Mam zamiar w tym roku perfidnie ignorować B9 w miejscach, gdzie DDR
jest nieodśnieżona i nieprzejezdna.

Ja ścieżek na szczęście używam na tyle sporadycznie, że mi większej
różnicy czy są czy nie są odśnieżone nie robi.

Trza było bufetowej nie wybierać ;-)

Jak nietrudno zgadnąć - nie ja wybierałem. Takie ścieżki to jest małe
piwo, prawdziwa granda to jest remont Dźwigowej jedynego sensownego
połączenia Bemowa z Ursusem, którego dość często używam. Na chybcika
odpaloną ją tuż przed wyborami i równie szybko po wyborach ją
zamknięto. Remont idzie jak krew z nosa, już czytałem że podobno
wcześniej jak na wiosnę nie będzie, a to kluczowa przelotowa ulica w
tym rejonie. Ale jak się spłaca rachunek za promocję w TVN-ie
Walterowi stadionem za ponad 400mln (budując przy okazji jeszcze
drugi) - to trudno, żeby była kasa na kosztowne remonty czy
odśnieżanie ścieżek; budować na kredyt nie można bez końca.
--
http://www.wyprawyrowerowe.neostrada.pl

Data: 2011-11-15 23:18:13
Autor: Tomek Banach
Rowerzyści utkną w zaspach
On 2011-11-15 21:56, Wilk wrote:

Walterowi stadionem za ponad 400mln (budując przy okazji jeszcze
drugi) - to trudno, żeby była kasa na kosztowne remonty czy
odśnieżanie ścieżek; budować na kredyt nie można bez końca.
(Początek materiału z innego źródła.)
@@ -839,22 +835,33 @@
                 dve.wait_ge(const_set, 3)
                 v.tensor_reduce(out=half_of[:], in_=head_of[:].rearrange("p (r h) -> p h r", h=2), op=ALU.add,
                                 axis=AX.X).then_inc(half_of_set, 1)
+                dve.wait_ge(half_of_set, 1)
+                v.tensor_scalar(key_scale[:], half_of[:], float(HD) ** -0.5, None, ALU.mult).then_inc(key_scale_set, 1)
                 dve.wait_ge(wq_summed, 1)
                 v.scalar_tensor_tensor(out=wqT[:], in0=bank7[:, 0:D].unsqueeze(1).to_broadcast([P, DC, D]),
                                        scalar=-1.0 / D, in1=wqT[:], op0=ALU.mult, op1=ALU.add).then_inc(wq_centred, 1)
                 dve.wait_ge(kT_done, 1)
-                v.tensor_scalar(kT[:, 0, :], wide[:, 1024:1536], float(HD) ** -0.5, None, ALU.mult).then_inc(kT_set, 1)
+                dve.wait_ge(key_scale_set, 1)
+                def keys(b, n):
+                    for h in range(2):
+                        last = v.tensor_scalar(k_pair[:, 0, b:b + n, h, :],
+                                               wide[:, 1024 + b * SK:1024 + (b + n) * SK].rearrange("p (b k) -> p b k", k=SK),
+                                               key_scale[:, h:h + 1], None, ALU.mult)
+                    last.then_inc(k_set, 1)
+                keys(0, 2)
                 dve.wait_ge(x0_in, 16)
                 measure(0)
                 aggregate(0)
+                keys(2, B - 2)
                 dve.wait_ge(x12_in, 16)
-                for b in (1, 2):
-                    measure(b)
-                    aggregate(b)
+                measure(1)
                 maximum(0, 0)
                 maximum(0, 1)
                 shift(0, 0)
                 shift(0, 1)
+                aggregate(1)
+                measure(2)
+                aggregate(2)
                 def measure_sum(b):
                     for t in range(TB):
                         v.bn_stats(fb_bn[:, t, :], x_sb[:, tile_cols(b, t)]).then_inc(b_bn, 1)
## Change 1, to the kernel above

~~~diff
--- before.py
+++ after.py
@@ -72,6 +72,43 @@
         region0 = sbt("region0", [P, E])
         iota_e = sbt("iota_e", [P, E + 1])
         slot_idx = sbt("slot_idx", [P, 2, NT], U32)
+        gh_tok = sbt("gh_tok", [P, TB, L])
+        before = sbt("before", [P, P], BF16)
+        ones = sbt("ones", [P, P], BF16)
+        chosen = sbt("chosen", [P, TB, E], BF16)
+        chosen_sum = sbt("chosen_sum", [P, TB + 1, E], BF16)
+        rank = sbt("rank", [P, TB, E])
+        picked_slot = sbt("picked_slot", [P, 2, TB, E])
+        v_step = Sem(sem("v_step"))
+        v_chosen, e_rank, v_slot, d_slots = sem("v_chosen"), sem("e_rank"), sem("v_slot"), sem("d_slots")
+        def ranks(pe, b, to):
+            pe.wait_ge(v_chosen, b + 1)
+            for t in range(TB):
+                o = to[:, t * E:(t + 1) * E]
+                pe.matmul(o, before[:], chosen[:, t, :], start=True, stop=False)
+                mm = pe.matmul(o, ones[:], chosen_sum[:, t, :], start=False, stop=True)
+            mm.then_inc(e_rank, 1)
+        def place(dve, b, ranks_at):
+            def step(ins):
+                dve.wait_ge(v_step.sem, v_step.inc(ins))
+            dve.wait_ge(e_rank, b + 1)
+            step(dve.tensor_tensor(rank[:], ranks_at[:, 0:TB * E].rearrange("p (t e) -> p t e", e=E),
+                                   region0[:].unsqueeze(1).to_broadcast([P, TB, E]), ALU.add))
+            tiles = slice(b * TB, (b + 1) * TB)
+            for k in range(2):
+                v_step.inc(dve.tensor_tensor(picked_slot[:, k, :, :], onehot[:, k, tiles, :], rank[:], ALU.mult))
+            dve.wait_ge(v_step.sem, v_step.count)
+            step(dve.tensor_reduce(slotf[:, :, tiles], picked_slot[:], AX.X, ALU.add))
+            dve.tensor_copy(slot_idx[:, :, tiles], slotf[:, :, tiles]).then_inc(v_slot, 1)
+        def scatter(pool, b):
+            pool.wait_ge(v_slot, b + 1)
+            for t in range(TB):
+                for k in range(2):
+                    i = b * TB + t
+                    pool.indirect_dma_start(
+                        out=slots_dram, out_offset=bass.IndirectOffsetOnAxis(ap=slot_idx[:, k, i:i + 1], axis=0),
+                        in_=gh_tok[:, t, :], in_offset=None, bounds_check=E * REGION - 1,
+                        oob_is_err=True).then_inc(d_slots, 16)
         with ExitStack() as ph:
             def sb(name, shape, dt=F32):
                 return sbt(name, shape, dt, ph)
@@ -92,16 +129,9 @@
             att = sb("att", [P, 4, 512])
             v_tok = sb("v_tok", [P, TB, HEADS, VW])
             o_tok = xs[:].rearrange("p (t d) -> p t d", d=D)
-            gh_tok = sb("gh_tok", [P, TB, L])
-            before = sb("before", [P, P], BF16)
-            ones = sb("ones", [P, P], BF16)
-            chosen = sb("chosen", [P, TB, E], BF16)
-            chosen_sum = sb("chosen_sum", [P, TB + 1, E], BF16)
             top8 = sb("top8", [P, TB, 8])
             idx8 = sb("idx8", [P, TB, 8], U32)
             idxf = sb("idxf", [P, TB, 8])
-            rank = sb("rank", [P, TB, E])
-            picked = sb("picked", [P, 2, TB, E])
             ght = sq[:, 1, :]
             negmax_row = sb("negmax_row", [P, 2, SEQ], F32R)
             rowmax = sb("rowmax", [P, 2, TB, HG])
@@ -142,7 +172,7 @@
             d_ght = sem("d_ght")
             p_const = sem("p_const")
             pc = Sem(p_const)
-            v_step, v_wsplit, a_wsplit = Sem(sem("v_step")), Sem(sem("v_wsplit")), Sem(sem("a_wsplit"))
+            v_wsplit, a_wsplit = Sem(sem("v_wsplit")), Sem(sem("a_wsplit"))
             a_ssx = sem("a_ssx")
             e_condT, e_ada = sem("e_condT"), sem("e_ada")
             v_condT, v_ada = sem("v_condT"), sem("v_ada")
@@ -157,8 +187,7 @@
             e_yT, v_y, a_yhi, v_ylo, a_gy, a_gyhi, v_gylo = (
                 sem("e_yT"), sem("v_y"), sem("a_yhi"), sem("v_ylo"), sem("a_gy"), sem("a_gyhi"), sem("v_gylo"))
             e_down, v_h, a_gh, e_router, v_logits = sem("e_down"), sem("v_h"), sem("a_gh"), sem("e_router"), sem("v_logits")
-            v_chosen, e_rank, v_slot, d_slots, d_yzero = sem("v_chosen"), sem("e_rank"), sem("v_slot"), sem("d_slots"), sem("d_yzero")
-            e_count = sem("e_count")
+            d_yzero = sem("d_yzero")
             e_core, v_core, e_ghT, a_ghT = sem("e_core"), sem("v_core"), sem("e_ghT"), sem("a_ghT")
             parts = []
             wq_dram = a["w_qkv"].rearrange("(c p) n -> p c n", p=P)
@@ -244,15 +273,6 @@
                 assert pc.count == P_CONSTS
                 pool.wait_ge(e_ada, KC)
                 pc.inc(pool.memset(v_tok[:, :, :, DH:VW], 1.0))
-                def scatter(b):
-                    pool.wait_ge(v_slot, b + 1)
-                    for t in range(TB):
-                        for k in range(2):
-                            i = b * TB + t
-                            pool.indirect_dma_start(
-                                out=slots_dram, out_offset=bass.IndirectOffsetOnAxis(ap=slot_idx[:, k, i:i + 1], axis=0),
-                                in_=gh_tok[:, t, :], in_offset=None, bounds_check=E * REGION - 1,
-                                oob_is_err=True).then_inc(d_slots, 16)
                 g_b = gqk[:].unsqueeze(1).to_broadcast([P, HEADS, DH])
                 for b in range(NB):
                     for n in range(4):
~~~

hmm kto przyklepal euro i legie bo o ile mnie pamiec nie myli to poprzednia ekipa.

--
Tomek

Data: 2011-11-15 16:10:53
Autor: Wilk Zdobywca Gmin
Rowerzyści utkną w zaspach
On 15 Lis, 23:18, Tomek Banach <banciur_bez_te...@banciur.org> wrote:
On 2011-11-15 21:56, Wilk wrote:

> Walterowi stadionem za ponad 400mln (budując przy okazji jeszcze
> drugi) - to trudno, żeby była kasa na kosztowne remonty czy
> odśnieżanie ścieżek; budować na kredyt nie można bez końca.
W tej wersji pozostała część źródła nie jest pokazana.